At the end of the day, no matter if you are learning from the guru's here, your gym teacher, or Richard Simmons, there is no absolute, except the you need a caloric deficit to trim fat and a surplus to gain muscle/weight (I am talking "natural" state here). Besides that, there are only rules of thumb and guidelines to finding what works best for each of us. I love how Lowery clarified that there is only evidence, not proof, when it comes to fitness.
You may have found what you do works great for you, but your original post was more of a summary in general, applicable to everyone, when it cannot be applied wholesale.

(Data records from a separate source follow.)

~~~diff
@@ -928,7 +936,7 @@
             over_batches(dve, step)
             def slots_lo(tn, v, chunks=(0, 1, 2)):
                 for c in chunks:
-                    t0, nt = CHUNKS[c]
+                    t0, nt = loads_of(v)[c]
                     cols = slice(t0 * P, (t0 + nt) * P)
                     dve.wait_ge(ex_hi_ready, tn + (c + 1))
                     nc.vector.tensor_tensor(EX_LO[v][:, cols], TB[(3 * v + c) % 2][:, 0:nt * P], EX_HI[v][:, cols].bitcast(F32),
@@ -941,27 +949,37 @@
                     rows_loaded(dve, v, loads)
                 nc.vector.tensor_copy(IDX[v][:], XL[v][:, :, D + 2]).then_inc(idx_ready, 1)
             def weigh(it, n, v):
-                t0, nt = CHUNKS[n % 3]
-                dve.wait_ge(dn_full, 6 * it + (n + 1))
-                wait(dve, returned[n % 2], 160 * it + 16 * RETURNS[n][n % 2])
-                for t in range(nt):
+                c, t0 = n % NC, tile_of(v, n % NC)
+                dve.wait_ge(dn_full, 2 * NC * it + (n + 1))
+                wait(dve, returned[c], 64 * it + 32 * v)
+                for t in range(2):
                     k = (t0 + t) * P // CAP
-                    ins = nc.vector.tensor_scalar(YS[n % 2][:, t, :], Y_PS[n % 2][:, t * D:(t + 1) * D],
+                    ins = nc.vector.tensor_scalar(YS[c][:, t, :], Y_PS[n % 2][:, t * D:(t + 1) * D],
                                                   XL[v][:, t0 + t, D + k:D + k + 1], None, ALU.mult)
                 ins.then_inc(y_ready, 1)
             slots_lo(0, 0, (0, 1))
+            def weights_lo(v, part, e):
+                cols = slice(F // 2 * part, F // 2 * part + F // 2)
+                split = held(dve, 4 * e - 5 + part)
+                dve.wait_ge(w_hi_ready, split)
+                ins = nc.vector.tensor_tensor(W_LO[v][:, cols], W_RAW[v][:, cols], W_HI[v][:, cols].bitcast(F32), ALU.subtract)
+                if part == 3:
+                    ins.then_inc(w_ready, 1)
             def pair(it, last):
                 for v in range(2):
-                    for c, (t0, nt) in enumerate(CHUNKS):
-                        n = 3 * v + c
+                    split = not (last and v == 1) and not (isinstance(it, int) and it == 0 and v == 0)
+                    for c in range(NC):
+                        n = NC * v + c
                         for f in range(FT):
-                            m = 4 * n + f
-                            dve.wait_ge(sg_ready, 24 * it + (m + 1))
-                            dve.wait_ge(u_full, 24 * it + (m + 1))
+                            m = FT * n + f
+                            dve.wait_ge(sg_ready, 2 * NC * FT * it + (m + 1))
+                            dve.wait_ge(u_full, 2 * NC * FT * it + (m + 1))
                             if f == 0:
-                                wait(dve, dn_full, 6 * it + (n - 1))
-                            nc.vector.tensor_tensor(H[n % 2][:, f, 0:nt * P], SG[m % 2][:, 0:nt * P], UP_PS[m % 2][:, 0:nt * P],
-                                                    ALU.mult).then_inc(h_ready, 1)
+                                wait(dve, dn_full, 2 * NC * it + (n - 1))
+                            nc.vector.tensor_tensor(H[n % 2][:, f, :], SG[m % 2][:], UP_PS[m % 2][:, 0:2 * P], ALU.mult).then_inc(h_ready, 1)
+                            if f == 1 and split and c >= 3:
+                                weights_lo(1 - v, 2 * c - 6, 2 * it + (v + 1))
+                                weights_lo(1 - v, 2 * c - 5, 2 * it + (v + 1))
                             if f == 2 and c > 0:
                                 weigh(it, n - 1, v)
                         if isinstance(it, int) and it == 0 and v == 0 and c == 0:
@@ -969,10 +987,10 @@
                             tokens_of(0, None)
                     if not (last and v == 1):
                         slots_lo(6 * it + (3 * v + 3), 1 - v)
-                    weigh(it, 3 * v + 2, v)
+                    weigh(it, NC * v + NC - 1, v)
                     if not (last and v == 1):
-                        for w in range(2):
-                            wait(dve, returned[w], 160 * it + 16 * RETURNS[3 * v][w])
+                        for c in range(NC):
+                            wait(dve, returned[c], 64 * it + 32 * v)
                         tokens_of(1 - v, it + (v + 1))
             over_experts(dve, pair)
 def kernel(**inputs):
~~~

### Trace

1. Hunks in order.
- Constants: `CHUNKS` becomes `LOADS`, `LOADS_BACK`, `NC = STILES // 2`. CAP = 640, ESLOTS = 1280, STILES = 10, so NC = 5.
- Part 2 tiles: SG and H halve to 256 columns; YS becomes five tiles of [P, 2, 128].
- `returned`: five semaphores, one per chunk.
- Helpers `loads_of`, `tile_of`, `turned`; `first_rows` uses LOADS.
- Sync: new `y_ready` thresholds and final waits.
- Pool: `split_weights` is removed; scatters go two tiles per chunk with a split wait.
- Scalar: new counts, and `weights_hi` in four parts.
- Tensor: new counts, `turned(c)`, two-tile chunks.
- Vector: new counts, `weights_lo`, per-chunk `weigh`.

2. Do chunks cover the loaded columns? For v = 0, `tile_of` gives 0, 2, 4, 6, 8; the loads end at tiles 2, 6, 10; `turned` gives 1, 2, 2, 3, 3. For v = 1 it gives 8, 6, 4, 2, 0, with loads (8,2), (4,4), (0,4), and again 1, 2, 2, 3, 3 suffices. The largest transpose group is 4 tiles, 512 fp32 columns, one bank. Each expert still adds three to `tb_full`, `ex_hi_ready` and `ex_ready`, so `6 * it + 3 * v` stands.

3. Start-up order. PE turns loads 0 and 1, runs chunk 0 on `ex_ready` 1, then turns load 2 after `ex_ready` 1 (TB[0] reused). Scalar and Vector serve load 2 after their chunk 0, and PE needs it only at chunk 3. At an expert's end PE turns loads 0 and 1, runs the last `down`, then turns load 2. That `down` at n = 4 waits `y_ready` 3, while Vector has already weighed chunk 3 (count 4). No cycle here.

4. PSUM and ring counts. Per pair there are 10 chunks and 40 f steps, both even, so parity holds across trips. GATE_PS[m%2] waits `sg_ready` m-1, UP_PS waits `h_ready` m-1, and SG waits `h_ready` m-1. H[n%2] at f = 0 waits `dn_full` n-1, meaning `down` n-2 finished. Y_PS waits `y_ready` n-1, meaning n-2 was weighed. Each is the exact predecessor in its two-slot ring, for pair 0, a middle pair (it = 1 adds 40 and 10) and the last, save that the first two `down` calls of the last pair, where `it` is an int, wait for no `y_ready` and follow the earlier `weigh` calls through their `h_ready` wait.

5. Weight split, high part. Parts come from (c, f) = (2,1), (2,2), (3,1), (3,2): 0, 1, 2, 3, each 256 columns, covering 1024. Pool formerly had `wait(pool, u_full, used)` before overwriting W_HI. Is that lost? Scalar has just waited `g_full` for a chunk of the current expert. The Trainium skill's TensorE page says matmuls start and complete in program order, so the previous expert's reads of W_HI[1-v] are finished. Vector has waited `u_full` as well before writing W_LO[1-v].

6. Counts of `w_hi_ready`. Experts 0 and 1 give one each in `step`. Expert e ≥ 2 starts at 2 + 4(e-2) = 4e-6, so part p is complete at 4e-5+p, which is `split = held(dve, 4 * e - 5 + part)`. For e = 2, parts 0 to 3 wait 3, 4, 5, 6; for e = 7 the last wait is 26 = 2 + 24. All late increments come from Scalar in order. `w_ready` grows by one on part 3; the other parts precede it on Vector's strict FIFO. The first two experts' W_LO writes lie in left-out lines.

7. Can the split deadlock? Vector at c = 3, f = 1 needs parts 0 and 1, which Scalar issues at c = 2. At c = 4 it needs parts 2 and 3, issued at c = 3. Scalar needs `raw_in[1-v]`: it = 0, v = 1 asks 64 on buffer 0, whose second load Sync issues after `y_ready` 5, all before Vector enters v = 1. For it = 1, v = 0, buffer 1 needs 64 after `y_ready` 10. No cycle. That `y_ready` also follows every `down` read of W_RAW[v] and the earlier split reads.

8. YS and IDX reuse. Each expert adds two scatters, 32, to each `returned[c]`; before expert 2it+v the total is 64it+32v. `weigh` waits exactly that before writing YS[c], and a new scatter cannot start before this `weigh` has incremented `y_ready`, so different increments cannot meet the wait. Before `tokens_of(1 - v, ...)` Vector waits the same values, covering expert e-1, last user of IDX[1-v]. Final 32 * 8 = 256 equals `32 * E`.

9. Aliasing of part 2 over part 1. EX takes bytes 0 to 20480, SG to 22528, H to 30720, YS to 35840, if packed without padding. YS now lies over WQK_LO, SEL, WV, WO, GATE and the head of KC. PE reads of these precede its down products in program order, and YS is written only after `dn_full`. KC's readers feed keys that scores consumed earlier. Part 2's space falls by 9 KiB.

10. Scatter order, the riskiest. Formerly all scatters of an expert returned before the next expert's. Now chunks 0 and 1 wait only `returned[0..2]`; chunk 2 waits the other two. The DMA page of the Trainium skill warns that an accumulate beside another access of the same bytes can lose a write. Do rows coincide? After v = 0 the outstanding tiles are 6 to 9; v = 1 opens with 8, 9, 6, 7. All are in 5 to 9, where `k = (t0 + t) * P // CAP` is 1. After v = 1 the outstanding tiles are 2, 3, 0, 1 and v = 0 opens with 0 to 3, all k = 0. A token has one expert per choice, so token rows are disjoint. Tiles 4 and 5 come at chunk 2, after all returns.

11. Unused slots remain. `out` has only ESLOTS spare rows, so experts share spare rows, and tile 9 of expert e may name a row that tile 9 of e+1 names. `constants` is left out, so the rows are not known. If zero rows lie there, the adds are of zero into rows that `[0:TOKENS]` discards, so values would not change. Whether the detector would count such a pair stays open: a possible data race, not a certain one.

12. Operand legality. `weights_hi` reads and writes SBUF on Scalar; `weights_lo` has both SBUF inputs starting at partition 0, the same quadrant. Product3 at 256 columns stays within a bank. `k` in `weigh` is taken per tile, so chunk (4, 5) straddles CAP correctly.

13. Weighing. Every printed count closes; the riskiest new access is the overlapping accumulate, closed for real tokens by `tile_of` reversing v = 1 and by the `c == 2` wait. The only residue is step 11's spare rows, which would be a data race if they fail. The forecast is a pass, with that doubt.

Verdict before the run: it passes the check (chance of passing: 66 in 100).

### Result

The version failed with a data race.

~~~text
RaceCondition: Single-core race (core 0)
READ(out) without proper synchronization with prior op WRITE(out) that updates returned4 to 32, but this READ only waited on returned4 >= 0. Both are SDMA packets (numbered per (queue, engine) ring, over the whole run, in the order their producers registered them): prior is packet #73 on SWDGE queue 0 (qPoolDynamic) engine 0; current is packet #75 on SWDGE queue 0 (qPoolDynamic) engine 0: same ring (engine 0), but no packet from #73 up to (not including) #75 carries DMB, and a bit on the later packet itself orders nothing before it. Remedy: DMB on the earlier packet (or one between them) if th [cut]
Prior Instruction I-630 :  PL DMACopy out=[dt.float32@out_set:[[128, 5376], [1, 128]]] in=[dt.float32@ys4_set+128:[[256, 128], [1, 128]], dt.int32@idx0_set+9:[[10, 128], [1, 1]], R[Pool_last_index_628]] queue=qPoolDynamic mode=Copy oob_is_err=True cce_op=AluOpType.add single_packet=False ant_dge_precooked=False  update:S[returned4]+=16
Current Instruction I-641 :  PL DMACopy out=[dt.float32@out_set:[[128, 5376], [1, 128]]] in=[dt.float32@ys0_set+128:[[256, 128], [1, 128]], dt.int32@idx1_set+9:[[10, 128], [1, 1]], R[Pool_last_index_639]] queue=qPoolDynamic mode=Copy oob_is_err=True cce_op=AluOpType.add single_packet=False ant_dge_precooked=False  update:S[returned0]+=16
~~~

Back to specifics, I have also done fasted AM cardio vs. lifting plus cardio in the afternoon. I noted no real difference in results, except that it was easier to push myself on both the weights and the cardio later in the day as I had plenty of energy stores to deplete and little chance of going hypoglycemic (which I have to be careful of).
Those of us who are predisposed to hypoglycemia can induce it (sometimes severely) doing cardio/lifting on an empty stomach and/or fasted. Hypoglycemics tend to have an over-reaction of cortisol (due to stress or hunger), so we can get severely catabolic quickly and do more harm than good.
Therefore, I can only tolerate about 30 minutes of cardio or even intense lifting on an empty stomach/fasted state. I'm more recently finding that if I just reduce the carbs in my peri-workout (pre and post) shakes, still using them religiously, and cut cals through out the rest of the day, I'm able to stay more energized for my workout. This allows me to look more forward to the workout, burn more cals because I feel good, push myself in strength movements, and protect my LBM. If I can achieve a 500-800 cal deficit/day by doing things this way, it will lead to the same bodyfat losses as if I had done this fasted.
Having said all that, I lift intensly 3/week (EDT kicks ass!!), I do incline walking fasted 2/week, and I throw in another cardio session just randomly (i.g. splitting wood). Some days I do a fasted and an afternoon cardio session, but always low intensity. I too used to work in more HIIT but found I just had no recovery ability to hit the weights with and soon burned out.
So, that's my situation, since you wanted a more personal take on the subject.
Client-wise, as long as they lift at least twice per week and do cardio 3-4 days per week, it doesn't matter when they do it, they always improve their body comp.